Eso era en algunos fe vivida y, quizá en los más, disfraz precipitado con que tapar su desatada codicia. En cualquier caso, el nativo era un sujeto pasivo de su buena acción, una entelequia imaginaria más que hombres y mujeres reales, una proyección de nuestra imaginación.

Pero el pensamiento progresista no ha acabado con esta arrogancia occidental; meramente, le ha dado la vuelta. El salvaje al que era nuestra sagrada misión sacar de las tinieblas de la ignorancia es ahora el buen salvaje, en comunión con la naturaleza, del que debemos aprender. Sin embargo, también en este caso lo que cuenta es lo que pensemos nosotros, los occidentales, nuestra idea. No son personas reales, son proyecciones ideológicas; son lo que previamente, a priori, deseamos ver en ellos. Por eso nunca oímos hablar de ellos como si uno fuese un ser muy distinto de este otro, un alma con un destino eterno y una salvación que puede libremente aceptar o rechazar: son todos como clones, todos muy sabios y exóticos, todos hijos indistintos de la Diosa Tierra y sus espíritus.

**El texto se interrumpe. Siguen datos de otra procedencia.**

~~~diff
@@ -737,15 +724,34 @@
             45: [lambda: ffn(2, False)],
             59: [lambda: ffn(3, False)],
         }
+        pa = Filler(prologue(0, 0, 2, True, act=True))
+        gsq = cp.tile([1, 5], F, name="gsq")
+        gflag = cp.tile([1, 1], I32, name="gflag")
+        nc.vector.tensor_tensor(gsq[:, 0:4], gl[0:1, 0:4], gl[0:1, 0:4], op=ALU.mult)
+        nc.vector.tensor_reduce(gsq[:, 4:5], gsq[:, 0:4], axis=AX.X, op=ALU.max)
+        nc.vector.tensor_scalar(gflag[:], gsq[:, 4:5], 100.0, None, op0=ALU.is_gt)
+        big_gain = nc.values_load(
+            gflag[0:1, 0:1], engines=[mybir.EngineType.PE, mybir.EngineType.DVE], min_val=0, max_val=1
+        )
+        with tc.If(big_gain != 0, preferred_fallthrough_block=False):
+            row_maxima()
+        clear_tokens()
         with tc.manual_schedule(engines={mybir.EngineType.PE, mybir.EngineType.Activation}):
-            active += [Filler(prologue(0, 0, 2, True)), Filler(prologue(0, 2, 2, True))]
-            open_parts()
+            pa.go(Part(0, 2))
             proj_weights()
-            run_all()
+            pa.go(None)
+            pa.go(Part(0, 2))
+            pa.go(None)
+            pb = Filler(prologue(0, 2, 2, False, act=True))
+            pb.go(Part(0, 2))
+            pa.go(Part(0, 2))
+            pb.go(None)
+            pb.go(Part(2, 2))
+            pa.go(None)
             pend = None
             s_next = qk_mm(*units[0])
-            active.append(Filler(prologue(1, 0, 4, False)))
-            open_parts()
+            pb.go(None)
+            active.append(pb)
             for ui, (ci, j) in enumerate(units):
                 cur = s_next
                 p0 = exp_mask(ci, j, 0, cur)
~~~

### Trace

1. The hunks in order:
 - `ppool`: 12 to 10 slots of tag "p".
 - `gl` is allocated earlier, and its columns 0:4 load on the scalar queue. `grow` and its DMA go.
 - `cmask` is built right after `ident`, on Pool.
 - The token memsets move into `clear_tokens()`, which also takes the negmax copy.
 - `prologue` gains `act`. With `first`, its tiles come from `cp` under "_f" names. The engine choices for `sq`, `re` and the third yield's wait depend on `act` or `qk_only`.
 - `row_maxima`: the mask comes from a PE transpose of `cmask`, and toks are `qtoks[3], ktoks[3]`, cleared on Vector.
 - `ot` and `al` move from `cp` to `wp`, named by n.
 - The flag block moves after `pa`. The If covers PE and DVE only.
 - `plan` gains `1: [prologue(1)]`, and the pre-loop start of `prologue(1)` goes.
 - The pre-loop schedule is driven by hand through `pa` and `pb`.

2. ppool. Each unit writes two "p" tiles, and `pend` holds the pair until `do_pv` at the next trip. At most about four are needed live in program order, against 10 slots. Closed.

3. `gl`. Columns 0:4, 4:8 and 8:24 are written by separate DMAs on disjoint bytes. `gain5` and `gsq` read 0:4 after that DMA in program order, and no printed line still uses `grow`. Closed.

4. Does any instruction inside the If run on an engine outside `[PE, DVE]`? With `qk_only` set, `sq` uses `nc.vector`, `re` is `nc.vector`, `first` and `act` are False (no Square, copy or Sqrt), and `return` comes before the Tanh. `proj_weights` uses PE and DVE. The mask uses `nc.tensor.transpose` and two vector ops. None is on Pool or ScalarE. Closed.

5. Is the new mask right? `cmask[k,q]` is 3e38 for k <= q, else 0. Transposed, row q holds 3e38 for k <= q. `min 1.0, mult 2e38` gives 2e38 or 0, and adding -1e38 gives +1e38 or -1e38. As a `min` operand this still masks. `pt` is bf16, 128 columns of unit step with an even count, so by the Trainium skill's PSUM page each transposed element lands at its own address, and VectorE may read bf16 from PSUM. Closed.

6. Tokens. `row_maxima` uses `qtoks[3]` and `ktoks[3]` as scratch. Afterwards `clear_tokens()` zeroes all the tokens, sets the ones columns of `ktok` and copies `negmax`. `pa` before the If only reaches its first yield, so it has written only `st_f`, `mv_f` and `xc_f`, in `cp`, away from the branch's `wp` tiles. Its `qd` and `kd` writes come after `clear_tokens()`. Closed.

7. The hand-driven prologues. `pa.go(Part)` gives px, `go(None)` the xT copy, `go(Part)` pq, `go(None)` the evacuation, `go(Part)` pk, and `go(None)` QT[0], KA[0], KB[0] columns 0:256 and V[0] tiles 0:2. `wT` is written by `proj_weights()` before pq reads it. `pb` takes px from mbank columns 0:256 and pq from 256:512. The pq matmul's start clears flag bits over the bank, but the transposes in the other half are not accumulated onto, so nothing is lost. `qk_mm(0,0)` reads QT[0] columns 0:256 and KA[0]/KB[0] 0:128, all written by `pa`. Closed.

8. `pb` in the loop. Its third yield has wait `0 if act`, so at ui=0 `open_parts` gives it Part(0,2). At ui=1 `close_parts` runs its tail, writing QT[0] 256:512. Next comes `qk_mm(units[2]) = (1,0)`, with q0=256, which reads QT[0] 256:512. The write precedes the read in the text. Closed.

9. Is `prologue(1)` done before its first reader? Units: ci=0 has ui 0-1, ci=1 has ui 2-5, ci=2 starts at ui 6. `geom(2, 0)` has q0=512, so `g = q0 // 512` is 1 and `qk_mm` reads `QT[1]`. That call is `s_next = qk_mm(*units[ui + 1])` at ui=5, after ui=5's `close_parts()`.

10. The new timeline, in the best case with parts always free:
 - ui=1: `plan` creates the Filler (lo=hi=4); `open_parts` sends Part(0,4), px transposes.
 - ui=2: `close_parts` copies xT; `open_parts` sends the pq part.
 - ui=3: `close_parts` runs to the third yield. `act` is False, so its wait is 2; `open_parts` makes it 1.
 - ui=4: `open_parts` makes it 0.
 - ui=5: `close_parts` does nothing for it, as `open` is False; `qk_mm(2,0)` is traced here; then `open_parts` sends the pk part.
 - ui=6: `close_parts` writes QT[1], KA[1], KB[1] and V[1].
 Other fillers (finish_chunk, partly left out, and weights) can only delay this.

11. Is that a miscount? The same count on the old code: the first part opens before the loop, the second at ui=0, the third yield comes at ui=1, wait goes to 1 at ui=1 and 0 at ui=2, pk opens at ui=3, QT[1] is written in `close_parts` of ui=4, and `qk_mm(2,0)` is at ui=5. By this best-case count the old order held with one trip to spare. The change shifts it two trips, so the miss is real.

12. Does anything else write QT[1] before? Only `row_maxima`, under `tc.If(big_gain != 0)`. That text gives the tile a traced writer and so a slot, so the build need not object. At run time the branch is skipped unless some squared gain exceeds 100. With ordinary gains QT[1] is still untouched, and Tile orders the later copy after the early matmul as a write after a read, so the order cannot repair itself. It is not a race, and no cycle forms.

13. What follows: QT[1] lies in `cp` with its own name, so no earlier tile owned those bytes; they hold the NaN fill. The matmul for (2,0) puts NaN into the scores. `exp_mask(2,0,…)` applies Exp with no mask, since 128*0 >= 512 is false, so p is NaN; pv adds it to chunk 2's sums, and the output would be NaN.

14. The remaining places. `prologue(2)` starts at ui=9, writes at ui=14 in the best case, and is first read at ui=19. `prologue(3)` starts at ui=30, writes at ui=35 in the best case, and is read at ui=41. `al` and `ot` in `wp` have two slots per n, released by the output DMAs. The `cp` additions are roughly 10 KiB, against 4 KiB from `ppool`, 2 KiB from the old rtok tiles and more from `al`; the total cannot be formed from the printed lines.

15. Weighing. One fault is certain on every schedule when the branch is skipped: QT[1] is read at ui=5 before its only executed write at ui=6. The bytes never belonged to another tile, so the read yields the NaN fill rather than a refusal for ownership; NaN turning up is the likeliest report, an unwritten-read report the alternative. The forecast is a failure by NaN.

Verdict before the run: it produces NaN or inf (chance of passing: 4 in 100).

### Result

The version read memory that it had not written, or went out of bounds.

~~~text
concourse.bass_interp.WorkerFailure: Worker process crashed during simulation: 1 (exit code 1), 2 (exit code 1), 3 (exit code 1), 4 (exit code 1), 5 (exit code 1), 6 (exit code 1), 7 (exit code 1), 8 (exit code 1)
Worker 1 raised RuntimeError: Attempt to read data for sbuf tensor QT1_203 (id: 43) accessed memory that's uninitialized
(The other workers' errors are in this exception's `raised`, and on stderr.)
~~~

Ayer hablábamos del artículo que nos dedicaba el jesuita catalán Víctor Colina a quienes tenemos algunas objeciones que plantear a los aires renovadores de este pontificado, citándole ‘in extenso’, pero quiero recuperar aquí una frase que dejé sin comentario: “Lo que en el fondo molesta a sus detractores es que su teología parta de la realidad, de la realidad de la injusticia, pobreza y destrucción de la naturaleza y de la realidad del clericalismo eclesial”. Pues bien, padre, relea el documento de trabajo del sínodo y dígame con el corazón en la mano si eso es “partir de la realidad” o hacerlo de una postal idílica, absolutamente inventada, de la Amazonía.

Los amazones no existen para ilustrar nuestras teorías teológicas, pastorales o ideológicas, mucho menos como excusa vergonzante para hablar de ellos como si no estuvieran delante, como se hace con los niños muy pequeños, o para ponerlos como excusa de innovaciones caprichosas que teólogos a la moda (del mundo) quieren introducir en las parroquias de Munich o Los Ángeles. Ese panorama de indios sabios y felices en comunión con la naturaleza cuyo único problema es la invasión del malvado hombre blanco es una filfa que ignora la depauperización extrema, la desesperanza de vidas sin horizontes, la brutal ignorancia, las costumbres crudelísimas y, sobre todo, la necesidad que, como todos, tienen de escuchar la Buena Nueva de Cristo, mucho más que de ser escuchados en sus concepciones espirituals paleolíticas.